Extending Pharmaniaga contract deals health reforms a major blow


Alfian Z.M. Tahir

Galen Centre for Health and Social Policy CEO Azrul Mohd Khalib says the government’s decision to extend the concession agreement with Pharmaniaga Bhd for another 10 years represents a major blow to much needed healthcare reforms. – The Malaysian Insight file pic, April 19, 2023.

THE decision to extend the concession agreement with Pharmaniaga Bhd for another 10 years represents a major blow to much needed healthcare reforms, Galen Centre for Health and Social Policy said. 

Its chief executive officer Azrul Mohd Khalib stated that while the decision represented a big win for the company and good news for its shareholders, it confirmed that the Malaysian health system was vulnerable and heavily dependent on a single company. 

“It also contradicts and refutes the previous denials that there is no such dependency. The government’s practice of exclusive concessions – which grants individual companies such as Pharmaniaga and other GLCs a dominant grip and major influence over large portions of our healthcare system, including hospital services – has created an unhealthy over-dependence in the belief that these companies will be considered indispensable and become ‘too big to fail’. This decision confirms that perception,” Azrul said. 

He added that the government’s decision would also send a signal to all pharmaceutical players that there was no point in building, investing, and growing their businesses here to compete for the provision of medicines under the concession arrangement as Pharmaniaga has practically locked it up for another decade.  

“This is poor business practice, deprives the Malaysian public healthcare system and the people of this country from the benefits of healthy competition, reduces the diversity of providers, and maintains the existence of tender agents as middlemen, which unnecessarily increases the costs of medicines,” he said. 

Azrul highlighted the fact that allowing suppliers to negotiate and bid directly with the government could potentially ensure savings of millions in public funds as well as lower prices, increase cost-effectiveness and provide for newer therapies to be made available for patients.  

He stressed that the practice would introduce improved diversity of suppliers, reduce vulnerability, and increase resiliency.  

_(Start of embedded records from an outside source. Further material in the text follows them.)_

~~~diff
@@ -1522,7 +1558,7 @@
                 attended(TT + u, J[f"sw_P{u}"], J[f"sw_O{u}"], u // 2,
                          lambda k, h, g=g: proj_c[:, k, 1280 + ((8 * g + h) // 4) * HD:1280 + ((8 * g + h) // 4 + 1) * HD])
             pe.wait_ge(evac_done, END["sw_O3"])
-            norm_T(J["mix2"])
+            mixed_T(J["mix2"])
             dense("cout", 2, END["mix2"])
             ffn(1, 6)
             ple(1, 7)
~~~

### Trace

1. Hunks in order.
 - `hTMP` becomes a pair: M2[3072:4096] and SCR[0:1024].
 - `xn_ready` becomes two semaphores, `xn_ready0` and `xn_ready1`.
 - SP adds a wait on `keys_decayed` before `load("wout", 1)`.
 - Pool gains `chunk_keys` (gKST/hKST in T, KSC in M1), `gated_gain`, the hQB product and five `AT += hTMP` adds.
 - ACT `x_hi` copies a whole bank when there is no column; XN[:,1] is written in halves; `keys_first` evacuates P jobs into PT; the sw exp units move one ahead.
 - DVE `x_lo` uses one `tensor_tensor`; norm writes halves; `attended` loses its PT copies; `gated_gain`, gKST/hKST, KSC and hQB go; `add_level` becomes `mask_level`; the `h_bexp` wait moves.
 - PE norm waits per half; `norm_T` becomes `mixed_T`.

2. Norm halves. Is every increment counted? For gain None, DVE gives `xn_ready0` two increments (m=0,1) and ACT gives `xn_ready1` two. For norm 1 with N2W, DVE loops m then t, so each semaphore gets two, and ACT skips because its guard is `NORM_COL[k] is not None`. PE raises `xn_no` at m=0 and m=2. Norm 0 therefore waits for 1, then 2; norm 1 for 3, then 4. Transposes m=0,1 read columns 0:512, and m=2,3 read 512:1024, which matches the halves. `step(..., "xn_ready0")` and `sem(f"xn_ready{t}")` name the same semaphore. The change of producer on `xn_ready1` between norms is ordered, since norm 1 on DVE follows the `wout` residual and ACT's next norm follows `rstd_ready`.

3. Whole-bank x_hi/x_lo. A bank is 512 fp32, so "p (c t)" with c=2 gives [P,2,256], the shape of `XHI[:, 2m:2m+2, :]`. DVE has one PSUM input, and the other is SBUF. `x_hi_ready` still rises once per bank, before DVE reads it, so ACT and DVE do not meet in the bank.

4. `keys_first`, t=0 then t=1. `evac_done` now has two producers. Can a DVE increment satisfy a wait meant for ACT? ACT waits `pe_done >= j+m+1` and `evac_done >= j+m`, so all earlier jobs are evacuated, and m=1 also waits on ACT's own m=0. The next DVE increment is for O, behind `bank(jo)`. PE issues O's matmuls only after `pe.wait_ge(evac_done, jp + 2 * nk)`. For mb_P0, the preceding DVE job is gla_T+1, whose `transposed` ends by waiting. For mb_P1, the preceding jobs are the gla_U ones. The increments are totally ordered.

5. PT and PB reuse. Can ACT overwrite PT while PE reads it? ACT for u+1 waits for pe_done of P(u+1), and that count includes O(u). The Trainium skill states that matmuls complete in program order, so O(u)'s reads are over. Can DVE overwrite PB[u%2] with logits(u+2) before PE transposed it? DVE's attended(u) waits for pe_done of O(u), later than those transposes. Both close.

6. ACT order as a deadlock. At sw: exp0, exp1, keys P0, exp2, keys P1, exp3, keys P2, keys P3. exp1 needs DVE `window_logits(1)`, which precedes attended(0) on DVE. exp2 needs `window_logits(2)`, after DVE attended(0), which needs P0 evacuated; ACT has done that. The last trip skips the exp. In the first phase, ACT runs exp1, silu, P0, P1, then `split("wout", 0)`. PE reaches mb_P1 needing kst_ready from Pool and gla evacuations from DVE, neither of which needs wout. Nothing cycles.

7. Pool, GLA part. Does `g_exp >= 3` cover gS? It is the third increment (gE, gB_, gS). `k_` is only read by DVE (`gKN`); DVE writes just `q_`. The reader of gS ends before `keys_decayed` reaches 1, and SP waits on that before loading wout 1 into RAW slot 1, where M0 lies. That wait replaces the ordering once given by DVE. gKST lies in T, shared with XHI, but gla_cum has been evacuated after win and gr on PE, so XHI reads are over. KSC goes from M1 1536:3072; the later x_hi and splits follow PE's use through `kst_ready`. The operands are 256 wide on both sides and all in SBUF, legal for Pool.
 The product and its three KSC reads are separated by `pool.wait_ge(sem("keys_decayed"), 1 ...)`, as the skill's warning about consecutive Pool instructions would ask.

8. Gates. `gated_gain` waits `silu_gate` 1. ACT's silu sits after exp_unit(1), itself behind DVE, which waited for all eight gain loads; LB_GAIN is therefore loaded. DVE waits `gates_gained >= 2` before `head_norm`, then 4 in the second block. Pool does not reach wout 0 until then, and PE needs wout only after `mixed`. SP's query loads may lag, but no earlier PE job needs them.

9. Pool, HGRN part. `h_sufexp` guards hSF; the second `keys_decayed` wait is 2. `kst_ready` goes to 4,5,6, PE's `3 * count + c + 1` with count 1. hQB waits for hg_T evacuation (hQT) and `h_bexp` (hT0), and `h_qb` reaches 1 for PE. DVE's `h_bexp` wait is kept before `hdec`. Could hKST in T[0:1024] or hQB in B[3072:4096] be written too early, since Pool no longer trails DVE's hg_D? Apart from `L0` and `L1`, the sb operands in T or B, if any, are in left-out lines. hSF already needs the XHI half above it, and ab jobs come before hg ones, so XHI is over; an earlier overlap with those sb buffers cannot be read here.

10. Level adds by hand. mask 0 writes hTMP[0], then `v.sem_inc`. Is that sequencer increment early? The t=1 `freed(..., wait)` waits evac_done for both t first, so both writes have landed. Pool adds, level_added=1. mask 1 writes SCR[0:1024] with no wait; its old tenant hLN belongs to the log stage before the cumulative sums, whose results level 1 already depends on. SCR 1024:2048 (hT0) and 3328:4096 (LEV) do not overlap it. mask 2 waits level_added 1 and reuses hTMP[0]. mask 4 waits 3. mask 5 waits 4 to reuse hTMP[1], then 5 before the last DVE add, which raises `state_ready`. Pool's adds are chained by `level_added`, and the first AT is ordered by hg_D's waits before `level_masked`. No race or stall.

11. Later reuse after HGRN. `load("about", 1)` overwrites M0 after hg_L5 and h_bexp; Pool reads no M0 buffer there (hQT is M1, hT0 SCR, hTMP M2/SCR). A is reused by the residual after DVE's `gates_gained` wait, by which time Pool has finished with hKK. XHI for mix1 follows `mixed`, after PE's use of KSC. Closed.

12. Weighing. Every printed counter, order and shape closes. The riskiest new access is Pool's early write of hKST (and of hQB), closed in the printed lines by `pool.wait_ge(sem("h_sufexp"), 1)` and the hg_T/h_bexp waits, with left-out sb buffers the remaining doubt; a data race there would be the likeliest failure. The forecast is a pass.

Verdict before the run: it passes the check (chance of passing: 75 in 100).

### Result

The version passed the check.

“It will force companies like Pharmaniaga to improve and not take their business for granted. A renewal of a concession agreement lasting for a decade will unlikely have that effect,” he added. 

Yesterday, Health Minister Dr Zaliha Mustafa said the concession agreement for Pharmaniaga Bhd to provide medicine and medical supplies to health ministry facilities had been extended. 

Pharmaniaga was given a conditional agreement to continue supplying medical supplies to the government for 10 years in January 2022 subject to agreement on terms, which were supposed to be finalised before December 31, 2022. 

The pharmaceutical company was then given a six-month extension to continue its supply until the end of June pending finalisation of the new concession deal. 

In February, Pharmaniaga fell under the Practice Note 17 (PN17) classification for financially distressed companies after posting its largest ever quarterly net loss of RM664.39 million in the fourth quarter ended December 31, 2022. 

It said it had taken a RM552.3 million impairment on unsold Covid-19 vaccines and also wrote down the goodwill of its Indonesian manufacturing cash-generating units of RM50.3 million. 

Pharmaniaga, a subsidiary of Boustead Holdings, is one of Malaysia’s largest listed integrated pharmaceutical groups and has lucrative contracts with the government, including the provision of Covid-19 vaccines. – April 19, 2023.